Oscar Ubah Aturan Akting Izinkan Dua Nominasi dalam Satu Kategori

Oscar Ubah Aturan Akting Izinkan Dua Nominasi dalam Satu Kategori
Foto: Ilustrasi Oscar Ubah Aturan Akting Izinkan Dua Nominasi dalam Satu Kategori.

Academy of Motion Picture Arts and Sciences (AMPAS) resmi merombak tradisi puluhan tahun terkait mekanisme pemungutan suara untuk kategori akting. Dilansir dari Detikcom, perubahan ini dirancang untuk memberikan ruang lebih luas bagi prestasi aktor sekaligus memperkuat aspek legalitas citra digital di era kecerdasan buatan.

Perubahan paling signifikan dalam aturan baru ini adalah izin bagi seorang aktor untuk mendapatkan dua nominasi dalam kategori yang sama pada tahun yang sama. Kebijakan tersebut menandai pergeseran besar dari protokol sebelumnya yang telah berlaku sangat lama di industri perfilman global.

Pada aturan lama, jika seorang pemeran memperoleh suara yang cukup untuk dua peran berbeda dalam satu kategori akting, maka hanya satu peran dengan suara tertinggi yang berhak maju. Sementara itu, peran lainnya akan otomatis digugurkan oleh pihak Akademi agar tidak terjadi pemisahan suara dalam nominasi.

Langkah progresif ini diambil sebagai upaya untuk menekan praktik yang dikenal sebagai "category fraud". Strategi tersebut sering dilakukan tim kampanye studio dengan mengarahkan penampilan utama seorang aktor ke kategori pendukung agar peluang menang menjadi lebih besar atau menghindari persaingan internal.

Kasus aktris Kate Winslet pada tahun 2008 menjadi salah satu rujukan utama dalam keputusan ini. Saat itu, Winslet memenangkan Golden Globe untuk kategori utama di film Revolutionary Road dan kategori pendukung di film The Reader. Namun, pihak Oscar menilai kedua penampilan tersebut masuk dalam kategori peran utama.

Berdasarkan regulasi lawas, salah satu peran Winslet harus dikorbankan demi menjaga integritas pemungutan suara.
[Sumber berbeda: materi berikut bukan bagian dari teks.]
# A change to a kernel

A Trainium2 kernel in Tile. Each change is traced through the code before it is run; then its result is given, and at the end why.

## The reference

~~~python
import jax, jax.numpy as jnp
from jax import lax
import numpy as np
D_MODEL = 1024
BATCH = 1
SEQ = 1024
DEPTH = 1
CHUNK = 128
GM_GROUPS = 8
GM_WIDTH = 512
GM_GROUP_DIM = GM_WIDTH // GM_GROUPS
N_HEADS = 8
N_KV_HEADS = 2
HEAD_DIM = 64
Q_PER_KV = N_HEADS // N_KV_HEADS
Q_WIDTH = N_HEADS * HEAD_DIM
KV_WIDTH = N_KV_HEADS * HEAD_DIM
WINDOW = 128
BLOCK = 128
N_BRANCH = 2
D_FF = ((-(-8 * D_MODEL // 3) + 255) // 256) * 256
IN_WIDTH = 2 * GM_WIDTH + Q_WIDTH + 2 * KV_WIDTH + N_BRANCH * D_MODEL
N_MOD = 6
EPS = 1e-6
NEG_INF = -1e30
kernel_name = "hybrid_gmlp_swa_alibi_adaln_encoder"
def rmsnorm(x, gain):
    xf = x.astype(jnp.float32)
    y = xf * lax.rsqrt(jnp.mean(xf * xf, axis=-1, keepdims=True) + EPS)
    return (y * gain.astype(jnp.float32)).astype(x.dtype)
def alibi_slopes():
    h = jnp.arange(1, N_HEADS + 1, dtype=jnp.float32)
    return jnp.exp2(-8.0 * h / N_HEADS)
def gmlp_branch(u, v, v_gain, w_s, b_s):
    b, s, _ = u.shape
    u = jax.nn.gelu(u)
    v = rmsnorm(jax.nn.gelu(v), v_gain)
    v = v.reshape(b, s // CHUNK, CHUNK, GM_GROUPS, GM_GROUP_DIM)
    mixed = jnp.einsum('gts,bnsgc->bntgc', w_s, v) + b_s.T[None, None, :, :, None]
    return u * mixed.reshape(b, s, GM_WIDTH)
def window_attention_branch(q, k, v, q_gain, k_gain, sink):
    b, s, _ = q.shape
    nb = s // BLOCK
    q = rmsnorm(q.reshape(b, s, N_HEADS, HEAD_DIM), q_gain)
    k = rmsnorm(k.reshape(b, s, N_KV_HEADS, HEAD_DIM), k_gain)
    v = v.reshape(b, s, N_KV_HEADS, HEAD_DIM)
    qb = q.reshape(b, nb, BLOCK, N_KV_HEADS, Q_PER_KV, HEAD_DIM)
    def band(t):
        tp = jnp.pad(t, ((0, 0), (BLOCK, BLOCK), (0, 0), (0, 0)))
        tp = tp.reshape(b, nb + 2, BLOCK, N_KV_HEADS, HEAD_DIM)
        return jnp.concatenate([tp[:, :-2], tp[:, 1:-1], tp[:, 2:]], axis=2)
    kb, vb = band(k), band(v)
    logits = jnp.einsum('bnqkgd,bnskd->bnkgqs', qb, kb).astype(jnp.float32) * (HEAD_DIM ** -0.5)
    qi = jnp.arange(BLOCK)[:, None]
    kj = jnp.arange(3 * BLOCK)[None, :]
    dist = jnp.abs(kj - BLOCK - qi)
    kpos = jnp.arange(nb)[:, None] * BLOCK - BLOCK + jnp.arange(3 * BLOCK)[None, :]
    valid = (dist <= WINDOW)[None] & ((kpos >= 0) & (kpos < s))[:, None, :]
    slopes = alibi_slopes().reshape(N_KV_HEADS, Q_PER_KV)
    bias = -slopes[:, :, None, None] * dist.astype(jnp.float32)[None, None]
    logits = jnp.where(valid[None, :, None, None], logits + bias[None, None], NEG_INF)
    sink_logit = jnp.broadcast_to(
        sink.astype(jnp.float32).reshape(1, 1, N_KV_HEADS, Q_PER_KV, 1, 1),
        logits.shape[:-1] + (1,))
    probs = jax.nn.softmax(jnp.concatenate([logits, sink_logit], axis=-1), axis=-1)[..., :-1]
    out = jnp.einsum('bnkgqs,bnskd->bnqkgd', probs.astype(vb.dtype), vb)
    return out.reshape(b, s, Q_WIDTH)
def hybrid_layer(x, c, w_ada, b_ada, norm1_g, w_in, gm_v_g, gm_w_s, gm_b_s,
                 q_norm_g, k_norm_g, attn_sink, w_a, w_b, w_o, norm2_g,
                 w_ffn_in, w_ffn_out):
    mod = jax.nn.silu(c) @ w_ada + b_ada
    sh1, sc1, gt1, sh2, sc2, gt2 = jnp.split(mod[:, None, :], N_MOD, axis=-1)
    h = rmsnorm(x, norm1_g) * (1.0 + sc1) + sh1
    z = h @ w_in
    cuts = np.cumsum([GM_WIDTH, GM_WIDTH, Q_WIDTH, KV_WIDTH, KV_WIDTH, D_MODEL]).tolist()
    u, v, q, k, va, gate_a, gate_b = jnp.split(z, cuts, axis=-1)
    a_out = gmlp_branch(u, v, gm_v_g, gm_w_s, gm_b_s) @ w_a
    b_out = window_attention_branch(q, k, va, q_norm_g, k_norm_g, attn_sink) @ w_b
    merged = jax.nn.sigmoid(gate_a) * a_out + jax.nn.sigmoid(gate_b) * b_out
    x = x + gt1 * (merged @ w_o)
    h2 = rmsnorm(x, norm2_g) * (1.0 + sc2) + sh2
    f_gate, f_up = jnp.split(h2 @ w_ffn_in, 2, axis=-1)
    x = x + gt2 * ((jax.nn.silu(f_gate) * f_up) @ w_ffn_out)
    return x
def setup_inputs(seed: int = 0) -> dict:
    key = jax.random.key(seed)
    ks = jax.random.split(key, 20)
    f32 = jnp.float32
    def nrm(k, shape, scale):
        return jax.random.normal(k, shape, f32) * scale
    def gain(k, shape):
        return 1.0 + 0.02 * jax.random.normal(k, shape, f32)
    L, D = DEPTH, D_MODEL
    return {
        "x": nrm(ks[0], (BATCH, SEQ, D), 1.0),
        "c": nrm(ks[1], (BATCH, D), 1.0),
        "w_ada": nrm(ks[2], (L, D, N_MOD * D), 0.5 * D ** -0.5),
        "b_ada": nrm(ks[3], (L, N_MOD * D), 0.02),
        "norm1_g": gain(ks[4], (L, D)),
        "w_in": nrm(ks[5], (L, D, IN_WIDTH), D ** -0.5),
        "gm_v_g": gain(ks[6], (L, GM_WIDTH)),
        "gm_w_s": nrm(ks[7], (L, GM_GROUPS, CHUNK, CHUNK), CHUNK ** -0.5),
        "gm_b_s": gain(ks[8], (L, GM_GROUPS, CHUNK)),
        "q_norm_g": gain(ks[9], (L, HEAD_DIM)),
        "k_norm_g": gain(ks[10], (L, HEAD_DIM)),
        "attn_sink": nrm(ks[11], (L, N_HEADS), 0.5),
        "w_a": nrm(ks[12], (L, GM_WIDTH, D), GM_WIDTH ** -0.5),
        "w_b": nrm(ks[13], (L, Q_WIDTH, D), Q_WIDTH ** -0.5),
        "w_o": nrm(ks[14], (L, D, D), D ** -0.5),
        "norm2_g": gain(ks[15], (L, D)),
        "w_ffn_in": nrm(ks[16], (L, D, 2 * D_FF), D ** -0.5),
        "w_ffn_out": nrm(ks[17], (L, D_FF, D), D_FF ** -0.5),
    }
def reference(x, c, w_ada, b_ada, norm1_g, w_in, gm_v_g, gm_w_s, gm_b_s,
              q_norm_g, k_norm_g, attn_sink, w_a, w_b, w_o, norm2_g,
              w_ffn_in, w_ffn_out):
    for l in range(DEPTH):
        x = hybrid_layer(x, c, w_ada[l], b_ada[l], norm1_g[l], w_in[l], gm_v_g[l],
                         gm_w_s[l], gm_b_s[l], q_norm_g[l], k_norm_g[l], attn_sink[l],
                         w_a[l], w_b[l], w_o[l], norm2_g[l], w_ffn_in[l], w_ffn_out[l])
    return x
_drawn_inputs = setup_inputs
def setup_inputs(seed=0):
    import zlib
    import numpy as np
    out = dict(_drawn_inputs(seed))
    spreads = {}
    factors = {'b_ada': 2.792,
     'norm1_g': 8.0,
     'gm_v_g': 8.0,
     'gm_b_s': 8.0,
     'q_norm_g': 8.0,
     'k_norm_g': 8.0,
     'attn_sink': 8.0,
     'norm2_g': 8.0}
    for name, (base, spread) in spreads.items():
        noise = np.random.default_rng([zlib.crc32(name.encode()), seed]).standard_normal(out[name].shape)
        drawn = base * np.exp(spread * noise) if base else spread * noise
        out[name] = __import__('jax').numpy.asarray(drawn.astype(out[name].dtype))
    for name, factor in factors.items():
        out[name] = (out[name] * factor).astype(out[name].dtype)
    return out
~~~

Dengan adanya pembaruan di tahun 2026 ini, aktor yang memiliki dua karya gemilang dalam kategori yang sama tidak perlu lagi mengkhawatirkan pembatalan salah satu nominasinya.

Proteksi Terhadap Ancaman Kecerdasan Buatan

Selain soal mekanisme nominasi, Akademi kini menyisipkan klausul ketat mengenai penggunaan teknologi digital. Aturan ini menegaskan bahwa hanya peran yang dilakukan oleh manusia secara fisik dan nyata dengan persetujuan yang sah yang memenuhi syarat untuk masuk dalam nominasi Oscar.

Kebijakan tersebut merupakan reaksi industri terhadap penggunaan citra digital aktor yang kian masif. Salah satu pemicu diskusi intensif ini adalah laporan mengenai pemanfaatan kecerdasan buatan (AI) untuk merekonstruksi penampilan Val Kilmer dalam film bertajuk "As Deep as the Grave".

Melalui aturan terbaru ini, setiap peran yang sepenuhnya dihasilkan melalui rekonstruksi AI tanpa landasan performa fisik manusia tidak akan bisa diakui secara sah. Akademi kini memiliki hak prerogatif untuk melakukan audit kreatif terhadap setiap produksi film yang menggunakan teknologi generatif.

Penegasan Kreativitas Manusia

Pihak penyelenggara berhak meminta rincian informasi dari produser mengenai sejauh mana AI digunakan dalam sebuah karya. Hal ini bertujuan untuk memastikan seberapa besar porsi kreativitas manusia yang benar-benar terlibat dalam proses pembuatan naskah maupun akting.

Dalam kategori penulisan, aturan tersebut secara resmi mengodifikasi bahwa naskah film wajib ditulis oleh manusia agar bisa dikualifikasikan. Meskipun teknologi terus berkembang, pesan yang dikirimkan Akademi tetap tegas bahwa Oscar adalah ajang perayaan bagi kesenian yang dihasilkan oleh manusia.

Rangkaian pembaruan aturan ini akan mulai diberlakukan secara penuh pada musim penghargaan mendatang. Kondisi ini diprediksi akan mengubah peta kekuatan dan strategi kampanye film yang dilakukan oleh studio-studio besar di Hollywood mulai tahun ini.